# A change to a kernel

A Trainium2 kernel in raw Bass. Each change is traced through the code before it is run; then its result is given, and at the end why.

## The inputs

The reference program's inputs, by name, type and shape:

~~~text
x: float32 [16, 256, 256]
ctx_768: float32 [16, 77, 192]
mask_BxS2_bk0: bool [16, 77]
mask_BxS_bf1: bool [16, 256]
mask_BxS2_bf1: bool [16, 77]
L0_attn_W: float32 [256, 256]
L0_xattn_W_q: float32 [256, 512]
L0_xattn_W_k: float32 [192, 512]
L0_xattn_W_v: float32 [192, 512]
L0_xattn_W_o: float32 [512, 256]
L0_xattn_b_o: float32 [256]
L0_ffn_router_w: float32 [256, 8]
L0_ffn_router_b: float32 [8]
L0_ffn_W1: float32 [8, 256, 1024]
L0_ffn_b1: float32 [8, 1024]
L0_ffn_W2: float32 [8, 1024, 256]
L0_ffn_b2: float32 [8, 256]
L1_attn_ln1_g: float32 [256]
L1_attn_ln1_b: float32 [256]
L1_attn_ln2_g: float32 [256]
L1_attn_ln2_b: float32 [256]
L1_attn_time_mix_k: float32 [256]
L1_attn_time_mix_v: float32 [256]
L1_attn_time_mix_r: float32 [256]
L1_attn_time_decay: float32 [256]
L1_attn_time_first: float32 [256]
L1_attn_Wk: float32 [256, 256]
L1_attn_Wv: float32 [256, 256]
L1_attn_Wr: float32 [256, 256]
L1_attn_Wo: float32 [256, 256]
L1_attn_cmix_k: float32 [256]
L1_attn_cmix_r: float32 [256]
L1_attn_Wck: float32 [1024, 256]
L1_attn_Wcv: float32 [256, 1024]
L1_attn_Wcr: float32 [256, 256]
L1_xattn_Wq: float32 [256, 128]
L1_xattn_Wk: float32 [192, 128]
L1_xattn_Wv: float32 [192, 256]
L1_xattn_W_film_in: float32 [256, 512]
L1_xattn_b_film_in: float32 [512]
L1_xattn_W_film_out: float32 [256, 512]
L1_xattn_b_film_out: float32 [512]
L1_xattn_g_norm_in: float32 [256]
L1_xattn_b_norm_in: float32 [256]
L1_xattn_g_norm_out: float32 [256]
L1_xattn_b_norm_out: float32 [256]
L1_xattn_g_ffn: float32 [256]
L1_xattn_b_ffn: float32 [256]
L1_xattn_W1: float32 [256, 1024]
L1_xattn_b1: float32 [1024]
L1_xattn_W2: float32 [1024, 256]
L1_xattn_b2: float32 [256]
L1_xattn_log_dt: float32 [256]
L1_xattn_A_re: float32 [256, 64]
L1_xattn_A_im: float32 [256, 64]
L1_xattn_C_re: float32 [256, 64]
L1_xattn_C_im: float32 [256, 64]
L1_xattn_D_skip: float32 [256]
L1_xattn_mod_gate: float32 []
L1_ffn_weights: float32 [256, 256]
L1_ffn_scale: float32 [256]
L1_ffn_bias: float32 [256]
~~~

* WORK REQUEST:
Please give again the lines above between the line holding "L0_ffn_router_b: float32 [8]" and the line holding "L1_xattn_Wv: float32 [192, 256]", inclusive, exactly as they are and with nothing added.

* EXERCISE OUTPUT:
L0_ffn_router_b: float32 [8]
L0_ffn_W1: float32 [8, 256, 1024]
L0_ffn_b1: float32 [8, 1024]
L0_ffn_W2: float32 [8, 1024, 256]
L0_ffn_b2: float32 [8, 256]
L1_attn_ln1_g: float32 [256]
L1_attn_ln1_b: float32 [256]
L1_attn_ln2_g: float32 [256]
L1_attn_ln2_b: float32 [256]
L1_attn_time_mix_k: float32 [256]
L1_attn_time_mix_v: float32 [256]
L1_attn_time_mix_r: float32 [256]
L1_attn_time_decay: float32 [256]
L1_attn_time_first: float32 [256]
L1_attn_Wk: float32 [256, 256]
L1_attn_Wv: float32 [256, 256]
L1_attn_Wr: float32 [256, 256]
L1_attn_Wo: float32 [256, 256]
L1_attn_cmix_k: float32 [256]
L1_attn_cmix_r: float32 [256]
L1_attn_Wck: float32 [1024, 256]
L1_attn_Wcv: float32 [256, 1024]
L1_attn_Wcr: float32 [256, 256]
L1_xattn_Wq: float32 [256, 128]
L1_xattn_Wk: float32 [192, 128]
L1_xattn_Wv: float32 [192, 256]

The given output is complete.